• What to work on: Each line from the one containing "# A change to a kernel" through the final line of the records is to be repeated exactly, with no additions.

• Data to use:

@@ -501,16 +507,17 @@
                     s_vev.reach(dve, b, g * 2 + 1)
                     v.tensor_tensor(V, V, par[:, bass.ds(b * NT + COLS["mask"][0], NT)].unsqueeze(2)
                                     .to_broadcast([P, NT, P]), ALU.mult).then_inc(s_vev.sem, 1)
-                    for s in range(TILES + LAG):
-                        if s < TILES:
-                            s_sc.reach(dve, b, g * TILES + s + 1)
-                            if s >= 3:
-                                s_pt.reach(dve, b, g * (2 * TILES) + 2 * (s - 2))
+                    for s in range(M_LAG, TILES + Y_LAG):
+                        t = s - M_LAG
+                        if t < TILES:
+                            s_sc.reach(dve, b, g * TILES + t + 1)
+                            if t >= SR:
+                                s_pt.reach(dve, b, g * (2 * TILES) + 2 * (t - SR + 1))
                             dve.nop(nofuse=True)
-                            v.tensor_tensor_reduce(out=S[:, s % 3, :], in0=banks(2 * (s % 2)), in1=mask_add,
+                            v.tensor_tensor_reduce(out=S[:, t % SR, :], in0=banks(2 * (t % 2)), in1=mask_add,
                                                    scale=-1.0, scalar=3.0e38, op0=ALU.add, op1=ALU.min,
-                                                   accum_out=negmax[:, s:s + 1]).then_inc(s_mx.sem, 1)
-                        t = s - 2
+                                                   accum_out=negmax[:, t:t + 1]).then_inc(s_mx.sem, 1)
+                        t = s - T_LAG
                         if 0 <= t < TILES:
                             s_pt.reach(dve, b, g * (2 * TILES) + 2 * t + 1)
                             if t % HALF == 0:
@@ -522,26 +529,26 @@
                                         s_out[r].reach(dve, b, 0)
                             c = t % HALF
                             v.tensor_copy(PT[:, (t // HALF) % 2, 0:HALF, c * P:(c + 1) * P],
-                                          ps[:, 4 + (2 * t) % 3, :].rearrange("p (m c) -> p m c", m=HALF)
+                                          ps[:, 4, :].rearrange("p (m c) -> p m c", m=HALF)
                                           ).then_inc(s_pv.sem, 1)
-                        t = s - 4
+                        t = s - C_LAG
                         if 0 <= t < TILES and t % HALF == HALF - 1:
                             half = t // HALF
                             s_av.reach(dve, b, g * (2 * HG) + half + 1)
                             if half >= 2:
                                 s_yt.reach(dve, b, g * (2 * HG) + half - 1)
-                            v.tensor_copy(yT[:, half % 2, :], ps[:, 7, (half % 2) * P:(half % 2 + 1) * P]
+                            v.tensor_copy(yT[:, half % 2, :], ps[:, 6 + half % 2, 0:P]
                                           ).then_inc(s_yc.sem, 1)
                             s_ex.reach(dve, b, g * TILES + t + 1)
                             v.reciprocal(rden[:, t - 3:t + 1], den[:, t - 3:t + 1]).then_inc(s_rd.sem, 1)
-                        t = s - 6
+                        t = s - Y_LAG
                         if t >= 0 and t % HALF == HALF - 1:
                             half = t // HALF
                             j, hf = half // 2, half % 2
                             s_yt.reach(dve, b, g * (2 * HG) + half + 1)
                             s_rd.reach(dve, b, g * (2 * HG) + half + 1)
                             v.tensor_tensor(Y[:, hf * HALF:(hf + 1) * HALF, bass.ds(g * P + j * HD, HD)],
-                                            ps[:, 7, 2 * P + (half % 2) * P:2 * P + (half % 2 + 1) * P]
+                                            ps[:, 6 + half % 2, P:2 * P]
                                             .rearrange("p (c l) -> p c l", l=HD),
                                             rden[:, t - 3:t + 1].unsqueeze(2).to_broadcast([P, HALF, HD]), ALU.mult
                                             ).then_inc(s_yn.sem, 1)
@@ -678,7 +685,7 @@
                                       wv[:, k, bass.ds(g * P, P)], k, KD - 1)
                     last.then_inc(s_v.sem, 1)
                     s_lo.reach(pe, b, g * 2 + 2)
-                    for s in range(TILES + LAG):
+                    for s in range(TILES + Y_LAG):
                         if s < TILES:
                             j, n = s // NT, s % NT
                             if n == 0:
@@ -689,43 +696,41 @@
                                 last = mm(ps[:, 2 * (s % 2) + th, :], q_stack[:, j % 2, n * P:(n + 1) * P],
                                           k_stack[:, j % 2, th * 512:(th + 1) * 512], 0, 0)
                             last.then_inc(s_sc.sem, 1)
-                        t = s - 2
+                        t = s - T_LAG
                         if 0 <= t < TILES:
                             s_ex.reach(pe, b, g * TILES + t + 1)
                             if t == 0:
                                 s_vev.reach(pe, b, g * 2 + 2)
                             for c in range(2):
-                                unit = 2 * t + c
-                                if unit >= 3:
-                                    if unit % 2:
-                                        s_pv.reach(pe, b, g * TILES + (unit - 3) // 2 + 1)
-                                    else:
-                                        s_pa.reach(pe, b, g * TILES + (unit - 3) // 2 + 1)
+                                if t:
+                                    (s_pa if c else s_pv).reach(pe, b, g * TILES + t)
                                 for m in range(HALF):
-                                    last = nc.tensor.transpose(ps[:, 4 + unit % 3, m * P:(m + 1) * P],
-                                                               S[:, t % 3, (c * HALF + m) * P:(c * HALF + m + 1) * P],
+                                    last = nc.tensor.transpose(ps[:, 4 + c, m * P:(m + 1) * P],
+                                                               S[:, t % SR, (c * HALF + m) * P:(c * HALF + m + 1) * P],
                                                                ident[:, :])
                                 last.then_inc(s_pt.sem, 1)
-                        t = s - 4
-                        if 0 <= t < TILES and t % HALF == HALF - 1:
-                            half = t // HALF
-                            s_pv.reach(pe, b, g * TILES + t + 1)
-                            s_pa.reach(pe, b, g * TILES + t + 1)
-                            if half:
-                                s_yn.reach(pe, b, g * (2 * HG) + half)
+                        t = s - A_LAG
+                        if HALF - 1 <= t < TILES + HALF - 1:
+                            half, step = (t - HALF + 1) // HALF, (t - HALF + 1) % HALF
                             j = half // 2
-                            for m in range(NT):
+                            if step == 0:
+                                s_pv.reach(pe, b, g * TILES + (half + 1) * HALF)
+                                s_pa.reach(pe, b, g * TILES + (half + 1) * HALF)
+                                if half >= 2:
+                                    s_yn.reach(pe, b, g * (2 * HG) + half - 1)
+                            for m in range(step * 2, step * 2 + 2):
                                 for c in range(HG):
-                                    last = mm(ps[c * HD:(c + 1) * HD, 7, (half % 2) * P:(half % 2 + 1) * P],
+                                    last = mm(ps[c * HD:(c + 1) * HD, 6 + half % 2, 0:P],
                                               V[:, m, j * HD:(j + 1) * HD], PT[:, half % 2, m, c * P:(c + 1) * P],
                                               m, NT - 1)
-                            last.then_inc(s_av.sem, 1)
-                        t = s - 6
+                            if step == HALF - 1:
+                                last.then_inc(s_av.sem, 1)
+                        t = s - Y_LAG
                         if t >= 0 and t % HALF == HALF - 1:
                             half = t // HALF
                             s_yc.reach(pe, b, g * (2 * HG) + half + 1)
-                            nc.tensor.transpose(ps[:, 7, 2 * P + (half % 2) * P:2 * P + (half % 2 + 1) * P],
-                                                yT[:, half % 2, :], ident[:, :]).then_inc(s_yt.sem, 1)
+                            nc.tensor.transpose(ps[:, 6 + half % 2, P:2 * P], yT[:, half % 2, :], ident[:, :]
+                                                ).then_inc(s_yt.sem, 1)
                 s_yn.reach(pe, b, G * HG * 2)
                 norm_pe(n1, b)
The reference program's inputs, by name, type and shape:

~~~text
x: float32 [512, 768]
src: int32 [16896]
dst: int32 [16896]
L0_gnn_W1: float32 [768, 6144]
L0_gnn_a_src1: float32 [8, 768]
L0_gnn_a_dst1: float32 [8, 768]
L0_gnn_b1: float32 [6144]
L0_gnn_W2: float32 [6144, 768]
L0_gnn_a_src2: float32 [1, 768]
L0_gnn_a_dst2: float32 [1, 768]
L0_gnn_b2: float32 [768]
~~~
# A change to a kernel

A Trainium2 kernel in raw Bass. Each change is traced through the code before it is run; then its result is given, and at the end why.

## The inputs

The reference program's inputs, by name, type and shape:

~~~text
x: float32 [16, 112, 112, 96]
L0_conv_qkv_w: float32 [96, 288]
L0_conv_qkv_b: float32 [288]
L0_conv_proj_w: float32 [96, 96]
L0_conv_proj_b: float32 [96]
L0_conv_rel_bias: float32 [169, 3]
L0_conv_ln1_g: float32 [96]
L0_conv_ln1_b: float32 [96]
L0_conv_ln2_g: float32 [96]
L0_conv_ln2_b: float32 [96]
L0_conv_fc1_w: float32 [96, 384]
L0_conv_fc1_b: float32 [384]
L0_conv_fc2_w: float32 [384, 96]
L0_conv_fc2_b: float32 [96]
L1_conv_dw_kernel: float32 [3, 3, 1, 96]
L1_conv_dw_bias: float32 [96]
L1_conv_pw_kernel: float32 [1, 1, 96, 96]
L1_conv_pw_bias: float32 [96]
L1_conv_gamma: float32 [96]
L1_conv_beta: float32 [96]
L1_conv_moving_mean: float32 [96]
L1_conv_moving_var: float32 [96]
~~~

• Reply to the exercise:
# A change to a kernel

A Trainium2 kernel in raw Bass. Each change is traced through the code before it is run; then its result is given, and at the end why.

## The inputs

The reference program's inputs, by name, type and shape:

~~~text
x: float32 [16, 112, 112, 96]
L0_conv_qkv_w: float32 [96, 288]
L0_conv_qkv_b: float32 [288]
L0_conv_proj_w: float32 [96, 96]
L0_conv_proj_b: float32 [96]
L0_conv_rel_bias: float32 [169, 3]
L0_conv_ln1_g: float32 [96]
L0_conv_ln1_b: float32 [96]
L0_conv_ln2_g: float32 [96]
L0_conv_ln2_b: float32 [96]
L0_conv_fc1_w: float32 [96, 384]
L0_conv_fc1_b: float32 [384]
L0_conv_fc2_w: float32 [384, 96]
L0_conv_fc2_b: float32 [96]
L1_conv_dw_kernel: float32 [3, 3, 1, 96]
L1_conv_dw_bias: float32 [96]
L1_conv_pw_kernel: float32 [1, 1, 96, 96]
L1_conv_pw_bias: float32 [96]
L1_conv_gamma: float32 [96]
L1_conv_beta: float32 [96]
L1_conv_moving_mean: float32 [96]
L1_conv_moving_var: float32 [96]
~~~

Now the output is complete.